Shelley's drafts and notebooks, which have recently been published for the first time, are very revealing about the creative processes behind his poems, and show - through illustrations and doodles - an unexpectedly vivid visual imagination which contributed greatly to the effect of his poetry. Shelley's Visual Imagination analyzes both verbal script and visual sketches in his manuscripts to interpret the lively personifications of concepts such as 'Liberty', 'Anarchy', or 'Life' in his completed poems. Challenging the persistent assumption that Shelley's poetry in particular, and Romantic poetry more generally, reject the visual for expressive voice or music, this first full-length study of the drafts and notebooks combines criticism with a focus upon bibliographic codes and iconic pages. The product of years of close examination of these remarkable texts, this much-anticipated book will be of great value for all students of Shelley and all those interested in the Romantic process of creation.
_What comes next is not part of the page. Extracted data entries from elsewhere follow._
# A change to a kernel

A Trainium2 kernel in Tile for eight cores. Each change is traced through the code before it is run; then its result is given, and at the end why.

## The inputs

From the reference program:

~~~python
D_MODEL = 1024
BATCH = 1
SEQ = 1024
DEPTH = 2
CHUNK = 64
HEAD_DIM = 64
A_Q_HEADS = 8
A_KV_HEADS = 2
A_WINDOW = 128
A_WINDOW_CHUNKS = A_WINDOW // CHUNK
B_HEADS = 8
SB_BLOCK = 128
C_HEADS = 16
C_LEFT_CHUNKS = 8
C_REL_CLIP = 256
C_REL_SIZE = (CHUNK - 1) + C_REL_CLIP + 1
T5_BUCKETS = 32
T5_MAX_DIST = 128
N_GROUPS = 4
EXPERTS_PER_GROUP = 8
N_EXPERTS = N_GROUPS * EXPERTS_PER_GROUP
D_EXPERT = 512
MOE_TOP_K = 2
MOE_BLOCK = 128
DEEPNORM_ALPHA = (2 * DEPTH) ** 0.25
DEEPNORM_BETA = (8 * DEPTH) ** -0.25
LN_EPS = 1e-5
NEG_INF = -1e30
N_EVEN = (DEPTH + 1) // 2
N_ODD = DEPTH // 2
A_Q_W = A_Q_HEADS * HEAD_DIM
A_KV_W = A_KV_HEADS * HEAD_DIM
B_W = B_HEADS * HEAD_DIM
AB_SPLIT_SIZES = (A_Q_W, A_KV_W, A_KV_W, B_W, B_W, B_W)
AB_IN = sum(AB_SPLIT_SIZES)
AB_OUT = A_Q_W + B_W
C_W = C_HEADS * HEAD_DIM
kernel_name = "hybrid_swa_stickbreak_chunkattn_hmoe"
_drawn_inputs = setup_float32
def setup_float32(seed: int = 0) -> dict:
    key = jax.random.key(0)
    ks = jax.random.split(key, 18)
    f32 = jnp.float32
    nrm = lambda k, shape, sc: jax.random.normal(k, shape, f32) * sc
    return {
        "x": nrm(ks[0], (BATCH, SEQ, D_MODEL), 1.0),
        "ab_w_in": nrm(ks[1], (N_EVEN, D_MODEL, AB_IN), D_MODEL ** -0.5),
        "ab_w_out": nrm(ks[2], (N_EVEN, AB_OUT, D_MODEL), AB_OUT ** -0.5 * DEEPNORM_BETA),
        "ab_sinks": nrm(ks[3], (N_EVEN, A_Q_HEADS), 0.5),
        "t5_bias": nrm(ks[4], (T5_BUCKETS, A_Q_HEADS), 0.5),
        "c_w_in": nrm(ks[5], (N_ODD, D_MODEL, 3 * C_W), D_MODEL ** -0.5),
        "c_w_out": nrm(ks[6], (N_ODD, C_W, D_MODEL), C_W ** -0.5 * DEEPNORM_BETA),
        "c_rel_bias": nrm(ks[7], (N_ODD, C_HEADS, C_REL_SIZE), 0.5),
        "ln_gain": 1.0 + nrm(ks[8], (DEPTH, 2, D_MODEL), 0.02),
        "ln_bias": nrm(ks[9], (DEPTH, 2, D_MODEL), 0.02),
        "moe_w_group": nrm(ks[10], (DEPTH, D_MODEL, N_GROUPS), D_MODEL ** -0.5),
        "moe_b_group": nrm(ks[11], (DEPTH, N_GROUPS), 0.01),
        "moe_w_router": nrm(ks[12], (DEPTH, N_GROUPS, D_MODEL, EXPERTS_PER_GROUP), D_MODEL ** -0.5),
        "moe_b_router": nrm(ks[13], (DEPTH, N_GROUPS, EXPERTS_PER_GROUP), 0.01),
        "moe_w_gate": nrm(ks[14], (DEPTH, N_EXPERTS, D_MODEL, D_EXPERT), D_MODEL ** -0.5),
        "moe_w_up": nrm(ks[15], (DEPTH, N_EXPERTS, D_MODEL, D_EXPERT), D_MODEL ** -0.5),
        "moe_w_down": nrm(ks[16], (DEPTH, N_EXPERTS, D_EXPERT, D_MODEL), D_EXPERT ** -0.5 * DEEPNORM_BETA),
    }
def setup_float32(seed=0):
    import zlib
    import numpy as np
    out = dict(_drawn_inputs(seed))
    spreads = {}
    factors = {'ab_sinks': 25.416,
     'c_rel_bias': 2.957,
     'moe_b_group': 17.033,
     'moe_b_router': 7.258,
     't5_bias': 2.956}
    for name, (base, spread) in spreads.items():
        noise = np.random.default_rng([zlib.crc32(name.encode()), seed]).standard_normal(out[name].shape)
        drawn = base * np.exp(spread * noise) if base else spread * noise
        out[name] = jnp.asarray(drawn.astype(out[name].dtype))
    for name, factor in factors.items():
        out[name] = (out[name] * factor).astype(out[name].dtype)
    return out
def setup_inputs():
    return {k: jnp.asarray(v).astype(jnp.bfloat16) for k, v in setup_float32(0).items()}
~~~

Nancy Goslee is Professor of English Emerita at the University of Tennessee.
1. Introduction: text and figure; 2. Mab's metamorphoses; 3. 'Hymn to intellectual beauty': visual texts, invisible figure; 4. 'Clear elemental shapes': textual and cultural origins for liberty in the Laon and Cythna notebooks; 5. Anarchy's textual progress: representing liberty; 6. Pursuing revision in Shelley's 'Ode to Liberty'; 7. Dispersoning Emily: drafting as plot in Epipsychidion; 8. 'Compelling/All new successions': death and the poet's figurations in Adonais; 9. The Triumph of Life: figure, history, and inscription.